John Carl and other rioters surrounded police officers near a set of stairs leading to the U.S. Capitol on Jan. 6, 2021, according to a recent criminal complaint. When officers tried to move Carl back, he resisted and grabbed an officer’s baton, federal prosecutors said.

Carl breached the Capitol that afternoon and entered the office of Sen. Jeff Merkley (D-Ore.), the complaint said. He told a friend that police officers prevented further entry into the building, prosecutors said, so he exited the Capitol and later returned to his North Carolina home.

A few years later, Carl became a police officer in Pinetops, N.C., about 50 miles east of Raleigh.

However, Carl was suspended from his job after his arrest Thursday for his alleged actions during the Jan. 6 insurrection, Pinetops’s outside attorney, J. Brian Pridgen, said in a statement to The Washington Post. Carl, 41, was charged with a felony count of civil disorder and misdemeanors of entering and remaining in a restricted building or grounds; disorderly and disruptive conduct in a restricted building or grounds; disorderly conduct in a Capitol building; and parading, picketing and demonstrating in a Capitol building. If convicted of the felony, he could be sentenced to up to five years in prison.

Carl declined to comment on the allegations when reached by The Post, saying in a text message that “someday hopefully” he can share his side of the story. A public defender will represent him, according to court documents, but Carl said he hasn’t been assigned representation yet.

He isn’t the first person to work in law enforcement and be among the more than 1,488 people who have been charged in relation to the Jan. 6 riot.

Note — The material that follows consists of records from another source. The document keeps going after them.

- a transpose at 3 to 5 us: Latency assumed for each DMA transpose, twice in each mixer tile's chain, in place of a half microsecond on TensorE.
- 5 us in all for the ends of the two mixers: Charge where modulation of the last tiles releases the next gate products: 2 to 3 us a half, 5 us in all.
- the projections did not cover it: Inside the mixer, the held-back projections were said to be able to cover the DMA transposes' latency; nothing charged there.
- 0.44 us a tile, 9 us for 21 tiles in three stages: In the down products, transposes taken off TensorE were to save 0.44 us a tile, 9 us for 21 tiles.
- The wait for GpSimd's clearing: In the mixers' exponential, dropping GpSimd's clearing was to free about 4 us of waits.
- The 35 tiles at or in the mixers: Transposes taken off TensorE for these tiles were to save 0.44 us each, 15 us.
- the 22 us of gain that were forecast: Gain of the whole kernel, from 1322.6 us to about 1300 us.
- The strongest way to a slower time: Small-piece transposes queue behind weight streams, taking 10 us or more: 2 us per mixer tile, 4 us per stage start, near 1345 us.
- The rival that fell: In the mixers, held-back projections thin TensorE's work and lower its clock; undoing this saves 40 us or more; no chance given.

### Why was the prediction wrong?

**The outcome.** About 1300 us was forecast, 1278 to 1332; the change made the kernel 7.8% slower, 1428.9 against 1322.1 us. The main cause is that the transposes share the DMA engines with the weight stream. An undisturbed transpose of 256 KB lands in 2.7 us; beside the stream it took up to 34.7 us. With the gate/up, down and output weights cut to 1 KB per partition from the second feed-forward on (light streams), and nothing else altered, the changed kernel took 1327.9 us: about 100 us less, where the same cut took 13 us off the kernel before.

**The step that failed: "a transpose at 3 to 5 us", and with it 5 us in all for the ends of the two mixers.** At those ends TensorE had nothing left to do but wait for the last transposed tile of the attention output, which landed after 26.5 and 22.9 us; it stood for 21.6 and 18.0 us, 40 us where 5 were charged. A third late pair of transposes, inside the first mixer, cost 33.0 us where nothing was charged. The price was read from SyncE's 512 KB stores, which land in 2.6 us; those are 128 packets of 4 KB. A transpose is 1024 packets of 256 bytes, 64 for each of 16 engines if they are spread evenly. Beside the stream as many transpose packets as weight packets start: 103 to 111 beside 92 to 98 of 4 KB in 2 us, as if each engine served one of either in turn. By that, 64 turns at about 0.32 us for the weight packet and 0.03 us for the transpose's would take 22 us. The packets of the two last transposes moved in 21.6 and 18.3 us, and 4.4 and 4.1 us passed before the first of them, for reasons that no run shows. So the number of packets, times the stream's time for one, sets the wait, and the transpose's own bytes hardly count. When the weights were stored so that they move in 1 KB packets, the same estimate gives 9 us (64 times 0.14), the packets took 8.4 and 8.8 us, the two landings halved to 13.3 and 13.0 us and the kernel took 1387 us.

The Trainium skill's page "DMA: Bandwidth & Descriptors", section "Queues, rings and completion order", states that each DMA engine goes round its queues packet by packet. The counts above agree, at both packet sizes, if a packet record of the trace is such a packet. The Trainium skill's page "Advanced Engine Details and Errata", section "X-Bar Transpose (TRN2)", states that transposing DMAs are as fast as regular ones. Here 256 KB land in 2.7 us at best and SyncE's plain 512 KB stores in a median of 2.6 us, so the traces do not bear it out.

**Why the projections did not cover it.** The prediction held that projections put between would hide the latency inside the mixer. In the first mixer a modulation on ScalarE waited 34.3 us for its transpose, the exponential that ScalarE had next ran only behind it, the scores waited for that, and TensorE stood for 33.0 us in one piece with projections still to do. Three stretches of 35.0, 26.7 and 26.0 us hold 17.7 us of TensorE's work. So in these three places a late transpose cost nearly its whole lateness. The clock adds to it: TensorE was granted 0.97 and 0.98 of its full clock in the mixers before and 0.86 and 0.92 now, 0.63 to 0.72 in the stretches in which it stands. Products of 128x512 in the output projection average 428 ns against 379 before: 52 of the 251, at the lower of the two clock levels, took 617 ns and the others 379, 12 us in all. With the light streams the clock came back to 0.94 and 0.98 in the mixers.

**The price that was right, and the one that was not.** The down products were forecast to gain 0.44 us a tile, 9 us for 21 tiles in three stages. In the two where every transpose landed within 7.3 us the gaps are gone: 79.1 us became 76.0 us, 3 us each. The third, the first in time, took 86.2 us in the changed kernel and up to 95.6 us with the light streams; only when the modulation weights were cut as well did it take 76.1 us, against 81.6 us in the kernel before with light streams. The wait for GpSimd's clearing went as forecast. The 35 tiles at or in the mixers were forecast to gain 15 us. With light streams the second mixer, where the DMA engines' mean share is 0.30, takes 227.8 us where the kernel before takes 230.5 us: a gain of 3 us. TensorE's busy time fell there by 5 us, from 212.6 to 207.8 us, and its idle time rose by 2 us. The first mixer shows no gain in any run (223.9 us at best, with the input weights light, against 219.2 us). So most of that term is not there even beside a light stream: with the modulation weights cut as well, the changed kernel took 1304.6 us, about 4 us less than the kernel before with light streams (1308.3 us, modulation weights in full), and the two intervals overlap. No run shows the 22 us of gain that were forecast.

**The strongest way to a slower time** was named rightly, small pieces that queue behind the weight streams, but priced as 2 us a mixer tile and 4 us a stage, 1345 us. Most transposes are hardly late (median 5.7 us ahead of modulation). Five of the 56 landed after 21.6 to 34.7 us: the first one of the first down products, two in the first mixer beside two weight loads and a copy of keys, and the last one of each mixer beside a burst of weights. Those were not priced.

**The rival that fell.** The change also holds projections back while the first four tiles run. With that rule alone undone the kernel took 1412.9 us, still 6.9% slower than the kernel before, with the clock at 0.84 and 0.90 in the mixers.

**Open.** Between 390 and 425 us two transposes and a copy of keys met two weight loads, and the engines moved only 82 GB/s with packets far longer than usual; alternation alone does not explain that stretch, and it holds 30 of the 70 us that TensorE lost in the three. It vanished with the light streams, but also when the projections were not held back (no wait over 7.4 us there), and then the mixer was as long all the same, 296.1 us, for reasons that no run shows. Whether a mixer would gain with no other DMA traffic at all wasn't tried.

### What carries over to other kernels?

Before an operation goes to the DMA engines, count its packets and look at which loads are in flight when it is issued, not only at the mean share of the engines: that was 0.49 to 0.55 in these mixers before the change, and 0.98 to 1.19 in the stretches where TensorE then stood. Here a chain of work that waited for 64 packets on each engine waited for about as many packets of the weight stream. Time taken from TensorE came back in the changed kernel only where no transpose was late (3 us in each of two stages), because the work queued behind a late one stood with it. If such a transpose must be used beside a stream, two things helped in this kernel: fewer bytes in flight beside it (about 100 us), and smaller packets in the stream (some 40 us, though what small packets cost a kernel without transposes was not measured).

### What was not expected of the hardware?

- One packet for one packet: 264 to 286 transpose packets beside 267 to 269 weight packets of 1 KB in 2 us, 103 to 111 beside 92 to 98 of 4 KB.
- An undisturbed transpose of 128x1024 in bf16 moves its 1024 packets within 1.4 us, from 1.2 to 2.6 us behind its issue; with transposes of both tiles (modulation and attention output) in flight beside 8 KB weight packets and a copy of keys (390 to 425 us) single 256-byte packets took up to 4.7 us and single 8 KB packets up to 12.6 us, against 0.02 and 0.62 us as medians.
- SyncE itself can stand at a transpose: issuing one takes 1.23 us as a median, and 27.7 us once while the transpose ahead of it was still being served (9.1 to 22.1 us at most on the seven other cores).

A former California police chief was sentenced to 11 years in prison in December on felony charges related to his involvement in the riot, and a former North Carolina police officer was sentenced to more than a year in prison in September for her role in breaching the Capitol.

The FBI investigated Carl after his friend reported himself to authorities for his involvement in the riot, according to the criminal complaint, which was filed in the U.S. District Court for D.C. His friend, whom the U.S. attorney’s office for D.C. declined to identify, told investigators on Jan. 25, 2021, that he had picked up Carl to drive him to D.C. earlier that month, prosecutors said.

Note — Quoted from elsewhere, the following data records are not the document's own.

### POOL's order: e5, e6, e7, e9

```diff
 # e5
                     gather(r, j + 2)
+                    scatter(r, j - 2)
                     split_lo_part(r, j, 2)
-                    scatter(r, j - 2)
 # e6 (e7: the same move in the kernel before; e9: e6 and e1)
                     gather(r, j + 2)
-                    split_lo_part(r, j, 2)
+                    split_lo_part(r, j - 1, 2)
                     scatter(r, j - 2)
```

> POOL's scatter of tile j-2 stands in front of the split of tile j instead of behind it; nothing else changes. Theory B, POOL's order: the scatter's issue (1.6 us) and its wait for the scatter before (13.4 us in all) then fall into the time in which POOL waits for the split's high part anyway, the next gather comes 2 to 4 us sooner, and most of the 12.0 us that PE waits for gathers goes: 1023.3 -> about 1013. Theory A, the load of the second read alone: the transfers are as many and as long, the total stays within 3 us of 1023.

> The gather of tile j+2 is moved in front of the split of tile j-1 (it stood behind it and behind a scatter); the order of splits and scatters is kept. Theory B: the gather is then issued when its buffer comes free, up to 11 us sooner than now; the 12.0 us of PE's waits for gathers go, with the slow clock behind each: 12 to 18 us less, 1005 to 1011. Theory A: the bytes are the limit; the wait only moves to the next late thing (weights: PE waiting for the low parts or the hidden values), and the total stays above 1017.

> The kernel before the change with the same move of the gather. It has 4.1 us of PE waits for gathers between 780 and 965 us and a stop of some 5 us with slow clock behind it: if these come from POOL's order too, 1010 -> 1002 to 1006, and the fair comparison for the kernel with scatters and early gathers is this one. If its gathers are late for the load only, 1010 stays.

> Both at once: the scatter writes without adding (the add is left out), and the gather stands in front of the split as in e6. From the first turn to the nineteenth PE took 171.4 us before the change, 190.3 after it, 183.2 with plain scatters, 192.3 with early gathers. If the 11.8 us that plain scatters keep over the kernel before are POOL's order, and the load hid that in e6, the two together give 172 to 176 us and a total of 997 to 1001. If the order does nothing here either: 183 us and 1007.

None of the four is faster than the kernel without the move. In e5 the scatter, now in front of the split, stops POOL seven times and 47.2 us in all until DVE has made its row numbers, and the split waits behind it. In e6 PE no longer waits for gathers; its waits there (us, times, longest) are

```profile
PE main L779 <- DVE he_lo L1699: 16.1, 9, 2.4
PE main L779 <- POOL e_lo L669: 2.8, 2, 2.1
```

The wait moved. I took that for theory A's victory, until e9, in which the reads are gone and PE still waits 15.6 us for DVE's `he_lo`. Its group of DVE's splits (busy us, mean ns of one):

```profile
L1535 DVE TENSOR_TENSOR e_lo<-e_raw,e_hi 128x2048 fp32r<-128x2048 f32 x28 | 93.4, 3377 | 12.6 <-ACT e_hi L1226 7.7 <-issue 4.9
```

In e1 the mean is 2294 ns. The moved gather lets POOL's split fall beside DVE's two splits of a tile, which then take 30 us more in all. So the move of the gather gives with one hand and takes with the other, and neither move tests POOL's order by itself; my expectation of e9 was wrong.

After attending President Donald Trump’s rally near the National Mall on Jan. 6, 2021, Carl’s friend told investigators that he and Carl walked to the Capitol, where people were entering the building through windows they had broken, the complaint said.

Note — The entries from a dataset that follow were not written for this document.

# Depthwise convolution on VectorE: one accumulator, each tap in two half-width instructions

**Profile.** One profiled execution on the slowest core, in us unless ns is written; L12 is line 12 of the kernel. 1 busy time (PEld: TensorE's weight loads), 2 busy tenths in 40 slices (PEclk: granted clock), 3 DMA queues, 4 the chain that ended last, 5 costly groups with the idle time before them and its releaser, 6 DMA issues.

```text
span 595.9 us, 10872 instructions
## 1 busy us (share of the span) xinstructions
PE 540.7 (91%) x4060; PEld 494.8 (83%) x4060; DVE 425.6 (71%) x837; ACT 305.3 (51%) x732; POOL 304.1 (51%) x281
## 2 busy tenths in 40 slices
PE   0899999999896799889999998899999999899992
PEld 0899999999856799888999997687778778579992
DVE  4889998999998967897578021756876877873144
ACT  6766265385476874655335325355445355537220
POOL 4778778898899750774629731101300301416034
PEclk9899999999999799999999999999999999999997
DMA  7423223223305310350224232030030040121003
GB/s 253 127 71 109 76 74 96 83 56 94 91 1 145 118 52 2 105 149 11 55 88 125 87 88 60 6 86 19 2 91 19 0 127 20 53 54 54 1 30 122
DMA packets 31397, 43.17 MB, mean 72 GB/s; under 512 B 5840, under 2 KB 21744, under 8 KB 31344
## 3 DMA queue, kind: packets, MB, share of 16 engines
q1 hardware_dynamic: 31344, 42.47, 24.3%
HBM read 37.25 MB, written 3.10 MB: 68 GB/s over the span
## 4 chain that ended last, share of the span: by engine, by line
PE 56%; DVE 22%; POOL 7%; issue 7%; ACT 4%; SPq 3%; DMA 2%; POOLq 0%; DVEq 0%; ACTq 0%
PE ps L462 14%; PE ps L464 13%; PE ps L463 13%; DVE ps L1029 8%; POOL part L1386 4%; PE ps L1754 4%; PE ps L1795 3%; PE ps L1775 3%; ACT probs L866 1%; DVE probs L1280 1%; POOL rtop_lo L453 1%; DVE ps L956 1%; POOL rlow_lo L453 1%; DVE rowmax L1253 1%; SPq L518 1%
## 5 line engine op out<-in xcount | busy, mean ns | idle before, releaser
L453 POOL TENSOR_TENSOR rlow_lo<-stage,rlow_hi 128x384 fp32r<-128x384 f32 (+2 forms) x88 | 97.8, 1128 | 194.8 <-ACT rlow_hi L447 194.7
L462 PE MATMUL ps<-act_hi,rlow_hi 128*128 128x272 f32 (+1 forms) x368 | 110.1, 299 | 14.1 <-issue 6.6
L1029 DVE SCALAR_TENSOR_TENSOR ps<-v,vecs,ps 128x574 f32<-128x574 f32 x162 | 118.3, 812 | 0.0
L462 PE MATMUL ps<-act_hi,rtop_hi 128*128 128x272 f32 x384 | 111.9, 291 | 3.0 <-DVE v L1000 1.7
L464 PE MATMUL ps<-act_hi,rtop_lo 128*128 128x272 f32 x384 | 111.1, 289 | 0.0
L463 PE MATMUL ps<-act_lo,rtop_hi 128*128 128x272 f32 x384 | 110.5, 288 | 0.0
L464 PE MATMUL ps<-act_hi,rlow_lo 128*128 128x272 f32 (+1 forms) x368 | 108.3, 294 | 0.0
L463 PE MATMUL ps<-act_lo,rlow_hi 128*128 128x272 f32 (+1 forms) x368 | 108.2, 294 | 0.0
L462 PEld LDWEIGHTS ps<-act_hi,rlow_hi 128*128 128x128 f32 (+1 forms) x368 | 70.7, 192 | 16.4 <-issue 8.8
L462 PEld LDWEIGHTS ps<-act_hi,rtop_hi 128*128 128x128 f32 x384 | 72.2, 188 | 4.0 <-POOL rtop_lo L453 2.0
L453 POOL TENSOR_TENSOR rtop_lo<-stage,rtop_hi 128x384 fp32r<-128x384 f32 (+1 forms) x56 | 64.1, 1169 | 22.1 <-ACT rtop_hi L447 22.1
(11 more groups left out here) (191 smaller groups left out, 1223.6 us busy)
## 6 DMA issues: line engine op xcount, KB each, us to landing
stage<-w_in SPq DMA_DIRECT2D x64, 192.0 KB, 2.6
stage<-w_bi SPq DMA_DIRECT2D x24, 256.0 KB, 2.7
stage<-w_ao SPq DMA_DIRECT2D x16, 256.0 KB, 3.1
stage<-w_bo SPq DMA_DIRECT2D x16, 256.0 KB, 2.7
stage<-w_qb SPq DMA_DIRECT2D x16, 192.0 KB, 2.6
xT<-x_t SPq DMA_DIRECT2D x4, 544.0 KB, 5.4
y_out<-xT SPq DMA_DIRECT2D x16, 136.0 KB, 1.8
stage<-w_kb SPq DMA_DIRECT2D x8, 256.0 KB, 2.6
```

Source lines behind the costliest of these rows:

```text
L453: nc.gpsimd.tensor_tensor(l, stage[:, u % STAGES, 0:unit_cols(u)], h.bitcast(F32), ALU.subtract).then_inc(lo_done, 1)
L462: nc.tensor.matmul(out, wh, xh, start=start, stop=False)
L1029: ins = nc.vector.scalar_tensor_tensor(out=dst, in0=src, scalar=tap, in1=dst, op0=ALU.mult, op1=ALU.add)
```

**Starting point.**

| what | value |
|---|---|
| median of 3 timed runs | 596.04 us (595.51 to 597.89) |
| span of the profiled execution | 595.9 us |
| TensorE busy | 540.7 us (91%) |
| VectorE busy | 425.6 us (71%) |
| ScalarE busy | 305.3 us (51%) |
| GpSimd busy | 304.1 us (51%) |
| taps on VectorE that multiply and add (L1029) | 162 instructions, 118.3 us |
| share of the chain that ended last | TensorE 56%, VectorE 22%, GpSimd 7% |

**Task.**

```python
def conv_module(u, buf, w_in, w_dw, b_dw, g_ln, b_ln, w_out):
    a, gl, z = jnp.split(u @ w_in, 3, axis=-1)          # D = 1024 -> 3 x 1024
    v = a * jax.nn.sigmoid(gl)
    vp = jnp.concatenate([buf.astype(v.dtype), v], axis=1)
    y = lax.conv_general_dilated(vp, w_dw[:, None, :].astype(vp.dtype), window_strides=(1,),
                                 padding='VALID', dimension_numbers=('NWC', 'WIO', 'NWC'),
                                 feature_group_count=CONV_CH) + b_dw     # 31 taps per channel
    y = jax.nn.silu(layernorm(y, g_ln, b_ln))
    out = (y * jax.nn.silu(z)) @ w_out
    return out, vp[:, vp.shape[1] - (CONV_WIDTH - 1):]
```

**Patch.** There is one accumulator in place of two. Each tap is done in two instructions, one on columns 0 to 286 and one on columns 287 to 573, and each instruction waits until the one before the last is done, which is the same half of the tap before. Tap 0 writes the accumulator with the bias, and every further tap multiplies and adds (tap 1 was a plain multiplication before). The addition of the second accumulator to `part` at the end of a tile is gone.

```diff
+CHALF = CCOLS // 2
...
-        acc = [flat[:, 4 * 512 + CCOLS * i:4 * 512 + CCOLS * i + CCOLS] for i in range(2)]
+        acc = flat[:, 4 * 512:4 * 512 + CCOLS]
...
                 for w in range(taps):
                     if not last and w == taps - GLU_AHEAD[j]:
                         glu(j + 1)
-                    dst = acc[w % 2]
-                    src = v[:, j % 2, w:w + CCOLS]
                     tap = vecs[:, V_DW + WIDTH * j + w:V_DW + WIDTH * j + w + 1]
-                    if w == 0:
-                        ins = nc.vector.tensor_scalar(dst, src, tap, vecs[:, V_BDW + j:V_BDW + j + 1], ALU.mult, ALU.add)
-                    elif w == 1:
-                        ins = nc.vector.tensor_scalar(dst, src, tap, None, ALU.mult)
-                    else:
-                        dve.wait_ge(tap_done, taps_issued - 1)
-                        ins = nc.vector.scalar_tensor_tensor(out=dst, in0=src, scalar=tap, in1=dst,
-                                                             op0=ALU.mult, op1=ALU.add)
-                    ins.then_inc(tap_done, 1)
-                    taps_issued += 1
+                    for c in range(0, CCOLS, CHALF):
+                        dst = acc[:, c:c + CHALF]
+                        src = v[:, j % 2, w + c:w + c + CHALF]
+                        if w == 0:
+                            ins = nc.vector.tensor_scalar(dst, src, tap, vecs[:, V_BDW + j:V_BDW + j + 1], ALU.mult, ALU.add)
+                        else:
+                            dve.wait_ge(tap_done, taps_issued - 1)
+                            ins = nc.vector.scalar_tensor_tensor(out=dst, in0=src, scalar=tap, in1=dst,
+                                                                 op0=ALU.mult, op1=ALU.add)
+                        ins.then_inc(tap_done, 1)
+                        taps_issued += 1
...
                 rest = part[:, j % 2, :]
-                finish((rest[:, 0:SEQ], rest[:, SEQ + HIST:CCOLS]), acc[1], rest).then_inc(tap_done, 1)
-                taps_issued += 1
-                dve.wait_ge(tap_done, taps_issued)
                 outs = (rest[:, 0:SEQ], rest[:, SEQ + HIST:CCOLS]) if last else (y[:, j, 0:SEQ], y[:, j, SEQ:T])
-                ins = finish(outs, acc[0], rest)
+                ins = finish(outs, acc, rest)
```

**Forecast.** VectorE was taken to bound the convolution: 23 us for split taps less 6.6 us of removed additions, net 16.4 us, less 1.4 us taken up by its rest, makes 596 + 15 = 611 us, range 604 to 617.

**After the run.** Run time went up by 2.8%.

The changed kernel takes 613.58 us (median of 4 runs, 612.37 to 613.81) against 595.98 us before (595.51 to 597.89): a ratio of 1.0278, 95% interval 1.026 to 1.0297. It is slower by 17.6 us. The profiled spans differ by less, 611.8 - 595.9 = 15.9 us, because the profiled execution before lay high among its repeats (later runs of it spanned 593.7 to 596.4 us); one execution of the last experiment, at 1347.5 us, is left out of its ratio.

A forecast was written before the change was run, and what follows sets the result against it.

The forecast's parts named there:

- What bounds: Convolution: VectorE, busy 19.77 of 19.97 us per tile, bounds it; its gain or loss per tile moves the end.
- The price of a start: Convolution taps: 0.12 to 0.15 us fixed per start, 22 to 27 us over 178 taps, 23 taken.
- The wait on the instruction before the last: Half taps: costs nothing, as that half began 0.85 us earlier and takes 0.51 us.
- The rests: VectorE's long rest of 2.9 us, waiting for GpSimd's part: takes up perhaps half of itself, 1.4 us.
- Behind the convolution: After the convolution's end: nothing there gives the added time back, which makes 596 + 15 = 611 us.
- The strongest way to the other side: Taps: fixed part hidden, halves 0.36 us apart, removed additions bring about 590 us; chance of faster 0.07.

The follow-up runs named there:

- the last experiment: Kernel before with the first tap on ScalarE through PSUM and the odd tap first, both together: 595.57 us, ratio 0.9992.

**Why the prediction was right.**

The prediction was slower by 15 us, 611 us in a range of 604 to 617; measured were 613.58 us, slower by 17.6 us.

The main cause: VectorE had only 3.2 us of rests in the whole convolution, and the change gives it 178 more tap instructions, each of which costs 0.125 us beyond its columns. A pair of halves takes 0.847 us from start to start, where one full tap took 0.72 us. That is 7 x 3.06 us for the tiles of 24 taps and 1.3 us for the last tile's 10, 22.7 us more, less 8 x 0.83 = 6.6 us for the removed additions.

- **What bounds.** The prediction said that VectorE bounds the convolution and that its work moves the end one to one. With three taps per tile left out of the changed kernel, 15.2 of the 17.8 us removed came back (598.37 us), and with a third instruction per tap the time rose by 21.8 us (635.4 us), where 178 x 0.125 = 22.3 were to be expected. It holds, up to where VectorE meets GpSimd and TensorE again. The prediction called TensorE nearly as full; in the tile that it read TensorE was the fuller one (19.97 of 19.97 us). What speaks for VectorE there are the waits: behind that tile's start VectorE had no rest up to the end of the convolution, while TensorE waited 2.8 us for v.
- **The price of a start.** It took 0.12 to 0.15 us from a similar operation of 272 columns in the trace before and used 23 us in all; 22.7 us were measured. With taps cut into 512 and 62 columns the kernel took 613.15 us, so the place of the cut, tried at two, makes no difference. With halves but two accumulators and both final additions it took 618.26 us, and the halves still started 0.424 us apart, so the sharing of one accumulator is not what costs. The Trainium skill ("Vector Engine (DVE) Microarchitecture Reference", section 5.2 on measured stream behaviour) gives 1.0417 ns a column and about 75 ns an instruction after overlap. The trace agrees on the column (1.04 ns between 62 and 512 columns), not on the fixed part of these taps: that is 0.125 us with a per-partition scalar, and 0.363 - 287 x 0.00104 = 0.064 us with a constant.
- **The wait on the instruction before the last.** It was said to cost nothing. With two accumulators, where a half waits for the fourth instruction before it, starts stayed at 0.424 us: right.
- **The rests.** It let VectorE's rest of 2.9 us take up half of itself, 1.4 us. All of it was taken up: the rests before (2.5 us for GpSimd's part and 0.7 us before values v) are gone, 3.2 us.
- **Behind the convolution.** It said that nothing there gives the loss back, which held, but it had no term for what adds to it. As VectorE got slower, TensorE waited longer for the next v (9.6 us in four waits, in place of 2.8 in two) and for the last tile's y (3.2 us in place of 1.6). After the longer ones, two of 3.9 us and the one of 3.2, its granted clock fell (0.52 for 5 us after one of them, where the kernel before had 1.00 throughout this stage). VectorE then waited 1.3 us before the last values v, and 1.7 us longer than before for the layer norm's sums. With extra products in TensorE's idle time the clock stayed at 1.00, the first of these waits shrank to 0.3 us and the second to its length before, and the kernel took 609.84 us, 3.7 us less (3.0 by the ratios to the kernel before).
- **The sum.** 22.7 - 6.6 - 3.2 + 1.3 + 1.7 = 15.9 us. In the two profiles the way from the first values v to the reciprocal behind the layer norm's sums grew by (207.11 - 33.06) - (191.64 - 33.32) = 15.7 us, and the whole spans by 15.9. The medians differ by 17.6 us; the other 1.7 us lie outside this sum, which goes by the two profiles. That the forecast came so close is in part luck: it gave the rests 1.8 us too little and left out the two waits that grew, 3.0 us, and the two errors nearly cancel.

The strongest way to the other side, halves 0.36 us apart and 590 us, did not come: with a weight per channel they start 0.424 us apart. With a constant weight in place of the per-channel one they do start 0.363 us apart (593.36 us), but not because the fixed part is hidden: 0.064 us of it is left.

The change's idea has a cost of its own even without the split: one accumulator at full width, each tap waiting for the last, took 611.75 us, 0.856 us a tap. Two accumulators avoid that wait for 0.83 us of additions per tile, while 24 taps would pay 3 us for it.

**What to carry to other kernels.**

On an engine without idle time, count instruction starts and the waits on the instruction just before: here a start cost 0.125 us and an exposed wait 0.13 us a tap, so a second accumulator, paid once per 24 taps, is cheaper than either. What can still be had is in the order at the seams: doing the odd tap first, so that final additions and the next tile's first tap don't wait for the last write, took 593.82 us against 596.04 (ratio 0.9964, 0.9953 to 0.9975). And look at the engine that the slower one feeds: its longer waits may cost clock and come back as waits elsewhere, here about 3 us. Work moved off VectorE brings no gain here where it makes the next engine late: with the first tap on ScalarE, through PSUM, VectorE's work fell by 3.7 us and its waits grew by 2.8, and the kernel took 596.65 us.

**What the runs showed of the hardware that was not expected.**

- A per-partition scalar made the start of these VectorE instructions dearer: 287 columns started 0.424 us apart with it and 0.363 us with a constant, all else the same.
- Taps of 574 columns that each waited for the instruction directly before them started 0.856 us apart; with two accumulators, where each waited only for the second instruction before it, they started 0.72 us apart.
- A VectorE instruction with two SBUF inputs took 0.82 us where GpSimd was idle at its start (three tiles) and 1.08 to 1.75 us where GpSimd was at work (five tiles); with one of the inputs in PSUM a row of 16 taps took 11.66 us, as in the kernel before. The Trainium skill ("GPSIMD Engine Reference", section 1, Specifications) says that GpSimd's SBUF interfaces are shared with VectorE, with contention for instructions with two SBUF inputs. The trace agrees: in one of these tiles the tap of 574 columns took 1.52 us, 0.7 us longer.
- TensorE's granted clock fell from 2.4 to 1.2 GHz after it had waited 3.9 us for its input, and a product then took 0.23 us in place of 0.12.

In February 2021, the FBI spoke with Carl, who said there wasn’t much “swinging or throwing” where he was standing near the Capitol but that there were “guys putting their shoulder in” as police officers holding riot shields pushed back the crowd, according to the complaint. It’s unclear why Carl wasn’t arrested at the time.

Body-camera footage from the D.C. police later showed Carl, wearing a maroon and gray jacket and a mask, standing in front of police officers with other rioters on the west side of the Capitol, prosecutors said. The footage showed Carl raising his arms to push back against officers’ attempts to move him and grabbing an officer’s arm and baton.

Footage from the Capitol Police showed Carl and his friend entering the Capitol’s Senate wing entrance door about an hour later before Carl walked farther into the building, prosecutors said. Carl’s friend told investigators that he and Carl ultimately exited through the same door they had entered.

More than two years later — in November — Carl, who said he had previously worked in real estate, graduated from an eastern North Carolina community college’s basic law enforcement training, according to a news release from the college at the time. Later that month, Carl was introduced at a board of commissioners meeting in Pinetops as a “recently graduated Trainee/Cadet,” according to the meeting’s minutes.

The Pinetops Police Department and Pinetops Mayor Brenda Harrell directed requests for comment to Pridgen, who said in a statement that Carl was hired by the department June 5, 2023.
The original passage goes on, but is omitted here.